Differences in Hemispheres Another important land and water effect is due to the different amounts of land and water in the Northern and Southern Hemispheres. The Northern Hemisphere has 61% water and 39% land. The Southern Hemisphere has 81% water and 19% land. Which hemisphere would you predict has smaller annual temperature variations (is more moderate)?
Geographic Position Coastal locations where the wind blows onto the land (WINDWARD) or away from the land (LEEWARD) have very different weather. A windward coast gets the moderating influence of the water (cool summers and mild winters) while the leeward coast does not. Mountains can act as barriers, cutting an area off from a moderating influence.
Altitude For the same latitude, higher elevations experience lower overall temperatures than do lower elevations. Understanding check: Denver is far inland but at a high elevation; San Francisco is on the Pacific Coast. They have similar latitudes. What would you expect to be the differences in climate between them?
Cloud Cover Many clouds reflect a significant portion of the sunlight that reaches them back towards space so they have a high albedo. ALBEDO is the fraction of total radiation that is reflected from a surface. How much cloud cover there is strongly affects how much sunlight reaches the Earth’s surface. A cloudy day is a cooler day.
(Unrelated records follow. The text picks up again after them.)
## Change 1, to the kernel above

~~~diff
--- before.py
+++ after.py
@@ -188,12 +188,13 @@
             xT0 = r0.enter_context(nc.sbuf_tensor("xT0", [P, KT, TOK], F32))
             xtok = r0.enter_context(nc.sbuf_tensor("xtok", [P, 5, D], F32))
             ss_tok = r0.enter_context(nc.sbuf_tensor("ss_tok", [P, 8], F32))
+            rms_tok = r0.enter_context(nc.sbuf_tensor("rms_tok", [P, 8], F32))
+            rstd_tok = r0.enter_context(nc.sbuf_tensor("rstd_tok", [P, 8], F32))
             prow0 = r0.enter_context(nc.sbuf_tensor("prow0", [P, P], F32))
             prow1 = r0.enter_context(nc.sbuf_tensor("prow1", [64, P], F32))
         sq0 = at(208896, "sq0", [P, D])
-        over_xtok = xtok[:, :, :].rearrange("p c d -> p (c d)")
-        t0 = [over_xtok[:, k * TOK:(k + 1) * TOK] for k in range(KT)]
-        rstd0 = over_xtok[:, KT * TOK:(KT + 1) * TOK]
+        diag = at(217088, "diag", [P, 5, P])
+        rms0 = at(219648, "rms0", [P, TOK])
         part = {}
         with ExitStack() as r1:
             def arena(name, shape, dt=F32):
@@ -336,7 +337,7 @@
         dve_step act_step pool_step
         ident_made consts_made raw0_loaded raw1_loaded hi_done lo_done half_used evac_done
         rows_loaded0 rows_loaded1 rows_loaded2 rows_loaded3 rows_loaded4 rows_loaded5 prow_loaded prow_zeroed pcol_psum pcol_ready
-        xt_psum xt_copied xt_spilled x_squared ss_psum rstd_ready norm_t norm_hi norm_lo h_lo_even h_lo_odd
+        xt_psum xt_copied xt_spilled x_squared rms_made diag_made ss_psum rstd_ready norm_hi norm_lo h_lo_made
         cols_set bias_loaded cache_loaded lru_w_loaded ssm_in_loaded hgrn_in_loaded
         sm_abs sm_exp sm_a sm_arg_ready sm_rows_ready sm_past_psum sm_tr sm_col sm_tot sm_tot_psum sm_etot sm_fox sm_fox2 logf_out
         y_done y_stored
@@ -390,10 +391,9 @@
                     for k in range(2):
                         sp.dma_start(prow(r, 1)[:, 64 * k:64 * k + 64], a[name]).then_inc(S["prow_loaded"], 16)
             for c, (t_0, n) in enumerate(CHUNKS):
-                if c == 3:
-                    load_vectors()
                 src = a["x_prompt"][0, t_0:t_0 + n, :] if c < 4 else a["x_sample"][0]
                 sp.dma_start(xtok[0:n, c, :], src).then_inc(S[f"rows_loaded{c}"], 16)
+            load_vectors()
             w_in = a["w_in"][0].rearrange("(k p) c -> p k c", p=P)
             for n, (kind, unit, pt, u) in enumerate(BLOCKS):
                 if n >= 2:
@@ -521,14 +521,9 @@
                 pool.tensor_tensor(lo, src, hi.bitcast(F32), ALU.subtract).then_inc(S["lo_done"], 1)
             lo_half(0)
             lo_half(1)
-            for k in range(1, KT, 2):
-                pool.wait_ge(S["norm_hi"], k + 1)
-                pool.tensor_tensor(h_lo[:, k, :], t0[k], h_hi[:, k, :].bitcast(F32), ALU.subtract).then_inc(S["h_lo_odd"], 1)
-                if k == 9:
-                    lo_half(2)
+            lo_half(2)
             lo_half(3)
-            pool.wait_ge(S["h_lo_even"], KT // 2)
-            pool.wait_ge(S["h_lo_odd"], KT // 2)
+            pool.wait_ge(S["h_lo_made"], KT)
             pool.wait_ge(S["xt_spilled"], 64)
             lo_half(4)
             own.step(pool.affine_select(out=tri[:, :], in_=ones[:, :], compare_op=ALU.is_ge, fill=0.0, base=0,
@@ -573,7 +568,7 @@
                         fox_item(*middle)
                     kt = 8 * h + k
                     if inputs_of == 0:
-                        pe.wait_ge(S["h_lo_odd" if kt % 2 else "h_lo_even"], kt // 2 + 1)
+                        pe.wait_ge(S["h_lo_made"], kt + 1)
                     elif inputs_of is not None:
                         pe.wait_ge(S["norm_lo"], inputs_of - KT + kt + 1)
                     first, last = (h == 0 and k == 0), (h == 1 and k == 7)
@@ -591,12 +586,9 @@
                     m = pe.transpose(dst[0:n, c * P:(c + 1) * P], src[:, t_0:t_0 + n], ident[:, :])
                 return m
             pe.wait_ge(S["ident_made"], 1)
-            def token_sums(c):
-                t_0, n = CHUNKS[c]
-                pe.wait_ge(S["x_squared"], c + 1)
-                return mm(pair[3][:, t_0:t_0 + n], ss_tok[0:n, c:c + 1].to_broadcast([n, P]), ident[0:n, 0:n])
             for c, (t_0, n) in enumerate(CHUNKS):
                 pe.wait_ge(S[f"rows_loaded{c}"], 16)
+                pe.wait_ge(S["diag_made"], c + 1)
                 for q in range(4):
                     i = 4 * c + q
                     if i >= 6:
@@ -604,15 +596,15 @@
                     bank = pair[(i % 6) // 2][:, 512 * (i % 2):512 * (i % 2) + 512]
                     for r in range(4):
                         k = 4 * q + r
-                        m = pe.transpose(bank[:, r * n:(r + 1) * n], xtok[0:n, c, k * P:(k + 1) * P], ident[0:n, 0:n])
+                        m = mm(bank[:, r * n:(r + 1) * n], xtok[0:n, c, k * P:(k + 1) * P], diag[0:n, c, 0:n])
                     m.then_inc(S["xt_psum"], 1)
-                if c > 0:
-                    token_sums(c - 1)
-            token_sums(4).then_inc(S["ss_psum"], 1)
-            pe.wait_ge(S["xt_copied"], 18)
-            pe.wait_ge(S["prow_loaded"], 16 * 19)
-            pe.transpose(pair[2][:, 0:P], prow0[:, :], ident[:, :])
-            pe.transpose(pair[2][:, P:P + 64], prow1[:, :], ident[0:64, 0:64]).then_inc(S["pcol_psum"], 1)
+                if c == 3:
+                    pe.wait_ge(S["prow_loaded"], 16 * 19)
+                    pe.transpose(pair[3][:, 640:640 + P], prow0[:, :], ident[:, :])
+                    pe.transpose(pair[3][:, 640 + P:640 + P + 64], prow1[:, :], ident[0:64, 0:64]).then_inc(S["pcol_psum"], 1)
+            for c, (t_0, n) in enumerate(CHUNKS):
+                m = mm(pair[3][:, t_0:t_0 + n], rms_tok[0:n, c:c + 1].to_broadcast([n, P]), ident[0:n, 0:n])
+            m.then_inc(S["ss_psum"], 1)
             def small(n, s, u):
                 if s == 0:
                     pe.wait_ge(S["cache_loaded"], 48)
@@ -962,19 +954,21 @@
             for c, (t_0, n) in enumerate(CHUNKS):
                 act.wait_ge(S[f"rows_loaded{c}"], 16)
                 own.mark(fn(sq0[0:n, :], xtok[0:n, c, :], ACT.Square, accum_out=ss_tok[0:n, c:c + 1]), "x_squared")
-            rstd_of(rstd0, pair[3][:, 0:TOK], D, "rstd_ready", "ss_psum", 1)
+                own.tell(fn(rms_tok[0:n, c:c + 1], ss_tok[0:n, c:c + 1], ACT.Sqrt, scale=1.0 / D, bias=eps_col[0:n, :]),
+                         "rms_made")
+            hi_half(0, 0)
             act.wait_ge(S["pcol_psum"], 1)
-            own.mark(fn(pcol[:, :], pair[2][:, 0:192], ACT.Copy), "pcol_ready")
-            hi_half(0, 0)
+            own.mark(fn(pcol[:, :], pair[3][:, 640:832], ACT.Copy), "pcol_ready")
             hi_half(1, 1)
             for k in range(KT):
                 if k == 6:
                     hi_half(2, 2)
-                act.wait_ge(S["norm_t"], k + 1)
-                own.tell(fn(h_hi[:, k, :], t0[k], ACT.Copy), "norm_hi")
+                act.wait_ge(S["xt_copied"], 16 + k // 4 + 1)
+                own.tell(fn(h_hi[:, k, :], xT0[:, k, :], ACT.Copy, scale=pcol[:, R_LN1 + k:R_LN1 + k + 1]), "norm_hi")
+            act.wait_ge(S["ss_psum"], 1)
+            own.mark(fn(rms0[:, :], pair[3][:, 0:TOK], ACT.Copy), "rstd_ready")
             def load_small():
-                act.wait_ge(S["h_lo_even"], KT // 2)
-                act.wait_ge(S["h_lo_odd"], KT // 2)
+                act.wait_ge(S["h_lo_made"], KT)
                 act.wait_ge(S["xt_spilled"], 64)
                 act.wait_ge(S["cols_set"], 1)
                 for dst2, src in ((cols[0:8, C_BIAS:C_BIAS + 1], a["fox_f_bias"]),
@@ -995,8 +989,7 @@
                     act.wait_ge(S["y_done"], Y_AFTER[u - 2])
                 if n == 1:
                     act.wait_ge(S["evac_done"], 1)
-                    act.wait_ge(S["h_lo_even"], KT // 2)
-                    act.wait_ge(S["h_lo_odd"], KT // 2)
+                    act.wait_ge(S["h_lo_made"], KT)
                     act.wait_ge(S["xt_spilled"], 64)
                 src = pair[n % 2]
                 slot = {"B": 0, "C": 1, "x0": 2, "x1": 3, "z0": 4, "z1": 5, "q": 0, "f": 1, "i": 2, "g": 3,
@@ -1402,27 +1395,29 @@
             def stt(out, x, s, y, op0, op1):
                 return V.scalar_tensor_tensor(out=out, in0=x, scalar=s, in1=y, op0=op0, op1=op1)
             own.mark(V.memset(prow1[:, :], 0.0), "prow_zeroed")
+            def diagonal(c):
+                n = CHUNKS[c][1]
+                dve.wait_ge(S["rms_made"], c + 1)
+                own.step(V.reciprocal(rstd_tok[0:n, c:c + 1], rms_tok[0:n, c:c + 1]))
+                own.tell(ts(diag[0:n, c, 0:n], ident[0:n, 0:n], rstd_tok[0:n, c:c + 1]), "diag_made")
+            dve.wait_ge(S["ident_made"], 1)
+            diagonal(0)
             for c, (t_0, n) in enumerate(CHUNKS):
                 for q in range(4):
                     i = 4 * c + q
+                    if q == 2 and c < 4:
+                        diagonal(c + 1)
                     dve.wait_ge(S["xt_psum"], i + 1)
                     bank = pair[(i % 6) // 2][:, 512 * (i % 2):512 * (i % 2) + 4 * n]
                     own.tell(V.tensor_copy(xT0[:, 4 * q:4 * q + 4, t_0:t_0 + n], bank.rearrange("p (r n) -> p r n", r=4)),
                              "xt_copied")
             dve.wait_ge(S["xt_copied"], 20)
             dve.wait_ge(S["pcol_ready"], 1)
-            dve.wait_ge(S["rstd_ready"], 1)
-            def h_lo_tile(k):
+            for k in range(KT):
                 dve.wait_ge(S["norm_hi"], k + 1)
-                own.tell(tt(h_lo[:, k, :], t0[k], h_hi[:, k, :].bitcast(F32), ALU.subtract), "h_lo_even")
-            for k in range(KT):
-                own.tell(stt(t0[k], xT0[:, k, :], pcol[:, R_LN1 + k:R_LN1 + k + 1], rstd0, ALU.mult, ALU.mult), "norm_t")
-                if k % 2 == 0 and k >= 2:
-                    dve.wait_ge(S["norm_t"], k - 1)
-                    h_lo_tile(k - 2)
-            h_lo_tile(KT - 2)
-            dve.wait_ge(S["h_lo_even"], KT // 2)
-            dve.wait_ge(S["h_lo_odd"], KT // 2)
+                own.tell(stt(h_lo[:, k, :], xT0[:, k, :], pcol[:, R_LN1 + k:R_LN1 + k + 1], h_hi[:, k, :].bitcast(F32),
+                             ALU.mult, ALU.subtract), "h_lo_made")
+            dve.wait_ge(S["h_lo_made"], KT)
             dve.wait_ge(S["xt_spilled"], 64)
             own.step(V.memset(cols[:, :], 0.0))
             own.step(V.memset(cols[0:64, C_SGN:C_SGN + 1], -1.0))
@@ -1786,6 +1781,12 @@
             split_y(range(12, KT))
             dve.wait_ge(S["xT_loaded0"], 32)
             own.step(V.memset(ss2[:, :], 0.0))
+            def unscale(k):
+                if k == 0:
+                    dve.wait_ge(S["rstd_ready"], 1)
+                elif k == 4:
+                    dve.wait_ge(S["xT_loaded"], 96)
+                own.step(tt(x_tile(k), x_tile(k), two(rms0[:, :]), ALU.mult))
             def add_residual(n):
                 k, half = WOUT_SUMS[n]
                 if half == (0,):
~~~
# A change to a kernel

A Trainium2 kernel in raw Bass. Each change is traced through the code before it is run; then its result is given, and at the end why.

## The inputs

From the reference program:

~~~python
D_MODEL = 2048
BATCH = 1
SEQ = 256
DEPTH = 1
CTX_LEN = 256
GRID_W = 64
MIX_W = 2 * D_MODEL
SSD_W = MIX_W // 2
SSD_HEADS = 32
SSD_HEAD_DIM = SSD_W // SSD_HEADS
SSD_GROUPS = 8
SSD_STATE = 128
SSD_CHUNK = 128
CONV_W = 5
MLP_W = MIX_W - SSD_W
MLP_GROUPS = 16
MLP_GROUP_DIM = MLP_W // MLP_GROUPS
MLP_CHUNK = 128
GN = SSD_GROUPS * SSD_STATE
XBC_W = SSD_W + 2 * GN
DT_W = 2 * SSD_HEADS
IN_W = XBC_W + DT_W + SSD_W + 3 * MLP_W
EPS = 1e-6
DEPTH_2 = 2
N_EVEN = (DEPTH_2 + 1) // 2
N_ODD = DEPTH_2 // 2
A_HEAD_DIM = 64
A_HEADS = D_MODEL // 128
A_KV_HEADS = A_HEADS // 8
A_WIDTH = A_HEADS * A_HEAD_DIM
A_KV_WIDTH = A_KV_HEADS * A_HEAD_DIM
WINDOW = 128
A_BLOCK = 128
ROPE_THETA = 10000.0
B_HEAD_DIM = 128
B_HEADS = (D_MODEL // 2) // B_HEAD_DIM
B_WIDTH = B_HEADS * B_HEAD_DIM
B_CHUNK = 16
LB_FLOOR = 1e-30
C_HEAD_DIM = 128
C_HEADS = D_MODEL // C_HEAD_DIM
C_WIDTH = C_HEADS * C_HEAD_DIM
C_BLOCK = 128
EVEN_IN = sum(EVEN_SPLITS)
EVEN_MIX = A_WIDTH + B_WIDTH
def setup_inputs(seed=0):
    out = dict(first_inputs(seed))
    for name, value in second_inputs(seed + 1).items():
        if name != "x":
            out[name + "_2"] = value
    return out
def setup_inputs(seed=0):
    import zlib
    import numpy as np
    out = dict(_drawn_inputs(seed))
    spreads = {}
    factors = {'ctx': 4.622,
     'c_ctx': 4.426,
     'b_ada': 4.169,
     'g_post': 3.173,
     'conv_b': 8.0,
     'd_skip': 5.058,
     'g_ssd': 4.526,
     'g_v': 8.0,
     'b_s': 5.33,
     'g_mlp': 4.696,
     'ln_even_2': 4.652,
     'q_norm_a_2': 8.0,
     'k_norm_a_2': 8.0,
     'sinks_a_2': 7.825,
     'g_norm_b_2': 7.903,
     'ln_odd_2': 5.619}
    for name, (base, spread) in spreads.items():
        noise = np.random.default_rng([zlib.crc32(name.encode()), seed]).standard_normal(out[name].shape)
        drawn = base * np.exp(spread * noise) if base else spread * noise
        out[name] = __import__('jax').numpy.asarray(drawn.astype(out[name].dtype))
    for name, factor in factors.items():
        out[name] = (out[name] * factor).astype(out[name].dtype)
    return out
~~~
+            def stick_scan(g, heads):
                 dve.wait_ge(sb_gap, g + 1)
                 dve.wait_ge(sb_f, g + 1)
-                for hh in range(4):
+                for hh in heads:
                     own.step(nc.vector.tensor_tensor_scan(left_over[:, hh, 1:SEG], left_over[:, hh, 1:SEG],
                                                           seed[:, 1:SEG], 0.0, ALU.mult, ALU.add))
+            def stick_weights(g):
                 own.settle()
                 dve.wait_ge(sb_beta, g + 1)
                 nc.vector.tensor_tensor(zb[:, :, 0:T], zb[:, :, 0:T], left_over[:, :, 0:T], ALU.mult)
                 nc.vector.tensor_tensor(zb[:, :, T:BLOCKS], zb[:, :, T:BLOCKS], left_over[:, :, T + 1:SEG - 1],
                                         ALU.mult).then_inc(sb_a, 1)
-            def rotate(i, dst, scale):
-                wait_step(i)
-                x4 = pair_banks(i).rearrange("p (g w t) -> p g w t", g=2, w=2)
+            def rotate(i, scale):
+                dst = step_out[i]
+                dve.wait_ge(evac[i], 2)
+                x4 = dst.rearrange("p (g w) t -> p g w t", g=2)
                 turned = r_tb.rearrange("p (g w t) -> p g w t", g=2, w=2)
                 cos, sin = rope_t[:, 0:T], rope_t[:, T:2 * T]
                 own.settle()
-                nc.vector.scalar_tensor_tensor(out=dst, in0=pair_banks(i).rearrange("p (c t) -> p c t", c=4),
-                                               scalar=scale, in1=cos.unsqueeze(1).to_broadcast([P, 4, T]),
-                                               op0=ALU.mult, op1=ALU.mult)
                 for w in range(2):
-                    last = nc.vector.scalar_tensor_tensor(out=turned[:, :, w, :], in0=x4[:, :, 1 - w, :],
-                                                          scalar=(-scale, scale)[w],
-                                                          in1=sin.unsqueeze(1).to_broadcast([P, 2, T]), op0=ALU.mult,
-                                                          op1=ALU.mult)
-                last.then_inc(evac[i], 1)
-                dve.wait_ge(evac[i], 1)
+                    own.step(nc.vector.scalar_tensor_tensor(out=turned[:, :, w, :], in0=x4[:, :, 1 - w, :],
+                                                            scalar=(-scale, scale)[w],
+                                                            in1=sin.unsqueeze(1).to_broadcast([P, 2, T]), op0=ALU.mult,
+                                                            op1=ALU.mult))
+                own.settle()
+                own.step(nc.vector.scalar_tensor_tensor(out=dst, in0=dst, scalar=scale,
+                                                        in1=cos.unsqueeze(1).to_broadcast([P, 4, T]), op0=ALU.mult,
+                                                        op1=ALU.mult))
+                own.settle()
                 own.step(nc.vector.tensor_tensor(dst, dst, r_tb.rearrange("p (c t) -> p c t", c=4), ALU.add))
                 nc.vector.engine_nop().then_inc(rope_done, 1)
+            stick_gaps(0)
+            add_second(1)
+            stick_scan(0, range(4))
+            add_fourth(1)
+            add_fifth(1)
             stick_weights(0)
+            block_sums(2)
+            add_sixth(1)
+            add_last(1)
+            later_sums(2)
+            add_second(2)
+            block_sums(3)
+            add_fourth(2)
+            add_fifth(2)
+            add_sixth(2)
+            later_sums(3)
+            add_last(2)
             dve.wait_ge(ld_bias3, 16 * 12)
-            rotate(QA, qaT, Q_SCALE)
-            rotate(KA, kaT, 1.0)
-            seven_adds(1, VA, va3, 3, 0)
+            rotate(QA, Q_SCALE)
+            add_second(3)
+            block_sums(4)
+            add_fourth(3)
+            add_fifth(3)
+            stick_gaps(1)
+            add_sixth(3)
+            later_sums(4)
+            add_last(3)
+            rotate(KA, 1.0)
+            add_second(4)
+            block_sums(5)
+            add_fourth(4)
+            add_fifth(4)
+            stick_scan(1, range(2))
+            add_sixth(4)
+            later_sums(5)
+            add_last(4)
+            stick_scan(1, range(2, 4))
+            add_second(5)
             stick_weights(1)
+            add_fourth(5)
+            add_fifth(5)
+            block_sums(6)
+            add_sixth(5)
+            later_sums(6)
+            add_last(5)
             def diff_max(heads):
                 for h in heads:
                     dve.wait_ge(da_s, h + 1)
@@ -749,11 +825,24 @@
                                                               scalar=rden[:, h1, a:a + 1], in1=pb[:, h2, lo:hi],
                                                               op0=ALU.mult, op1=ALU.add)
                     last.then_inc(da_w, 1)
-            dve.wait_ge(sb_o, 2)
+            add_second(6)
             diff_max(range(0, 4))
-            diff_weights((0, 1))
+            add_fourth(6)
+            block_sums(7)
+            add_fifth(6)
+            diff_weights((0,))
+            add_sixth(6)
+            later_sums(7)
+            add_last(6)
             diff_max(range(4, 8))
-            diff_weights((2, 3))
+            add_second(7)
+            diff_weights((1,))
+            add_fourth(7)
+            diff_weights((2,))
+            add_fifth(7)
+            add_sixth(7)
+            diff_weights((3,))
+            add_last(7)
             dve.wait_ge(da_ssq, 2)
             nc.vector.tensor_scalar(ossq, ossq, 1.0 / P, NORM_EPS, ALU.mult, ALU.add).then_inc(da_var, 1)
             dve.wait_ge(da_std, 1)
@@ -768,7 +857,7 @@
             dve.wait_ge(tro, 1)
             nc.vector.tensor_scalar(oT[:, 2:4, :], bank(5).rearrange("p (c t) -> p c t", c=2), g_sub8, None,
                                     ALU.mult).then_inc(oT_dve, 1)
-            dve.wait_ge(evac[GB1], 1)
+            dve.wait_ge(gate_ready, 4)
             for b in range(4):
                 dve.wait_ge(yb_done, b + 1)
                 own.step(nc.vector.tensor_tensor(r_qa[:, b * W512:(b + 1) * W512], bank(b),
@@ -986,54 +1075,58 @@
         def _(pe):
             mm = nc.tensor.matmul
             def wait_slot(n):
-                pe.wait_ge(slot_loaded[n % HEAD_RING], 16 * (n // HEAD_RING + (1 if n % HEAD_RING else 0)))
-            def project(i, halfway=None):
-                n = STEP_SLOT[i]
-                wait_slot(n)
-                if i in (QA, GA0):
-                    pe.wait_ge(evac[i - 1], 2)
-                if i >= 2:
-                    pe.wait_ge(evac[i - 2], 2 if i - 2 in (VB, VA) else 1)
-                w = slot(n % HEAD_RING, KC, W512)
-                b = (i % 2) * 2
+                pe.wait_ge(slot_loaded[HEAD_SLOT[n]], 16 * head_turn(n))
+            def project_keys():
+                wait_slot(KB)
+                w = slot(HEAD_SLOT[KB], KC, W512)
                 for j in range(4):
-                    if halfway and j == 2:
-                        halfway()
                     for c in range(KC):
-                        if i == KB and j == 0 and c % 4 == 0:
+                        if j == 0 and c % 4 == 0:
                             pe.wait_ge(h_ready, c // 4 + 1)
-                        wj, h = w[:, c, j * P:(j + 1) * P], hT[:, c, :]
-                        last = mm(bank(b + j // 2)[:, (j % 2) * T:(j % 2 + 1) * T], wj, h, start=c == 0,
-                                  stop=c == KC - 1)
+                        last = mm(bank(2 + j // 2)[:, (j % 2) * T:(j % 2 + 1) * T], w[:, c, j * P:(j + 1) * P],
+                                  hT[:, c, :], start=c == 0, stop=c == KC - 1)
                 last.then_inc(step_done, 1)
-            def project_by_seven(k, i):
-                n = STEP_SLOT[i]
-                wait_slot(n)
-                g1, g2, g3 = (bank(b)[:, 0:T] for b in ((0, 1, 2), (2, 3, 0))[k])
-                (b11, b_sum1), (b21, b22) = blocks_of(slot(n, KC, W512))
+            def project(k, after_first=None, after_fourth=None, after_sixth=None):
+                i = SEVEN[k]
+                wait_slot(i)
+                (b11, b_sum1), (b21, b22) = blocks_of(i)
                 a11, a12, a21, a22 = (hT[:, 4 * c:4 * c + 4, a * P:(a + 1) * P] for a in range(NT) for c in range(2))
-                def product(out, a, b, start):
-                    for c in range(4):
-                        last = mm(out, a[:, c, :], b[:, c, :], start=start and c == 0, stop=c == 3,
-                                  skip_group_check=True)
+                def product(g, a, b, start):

Nighttime Clouds But, clouds at night have the OPPOSITE effect. They act like a BLANKET. Clouds absorb the outgoing radiation from the Earth, trapping it and reradiating some of it back toward the surface. Overall, clouds act to lower daytime temperatures while raising nighttime temps, moderating the daily temperature range.
Ocean Currents The Gulf Stream is a warm current that flows from Florida across the Atlantic Ocean to Great Britain and moderates its climate.
Worldwide Temperature Distribution If you look at world map that show ISOTHERMS, lines that connect points with the same temperatures, you see that temperatures are warmest near the tropics and coldest near the poles, even though there are differences due to the other factors. This shows that the largest influence on temperature is a locations’ latitude.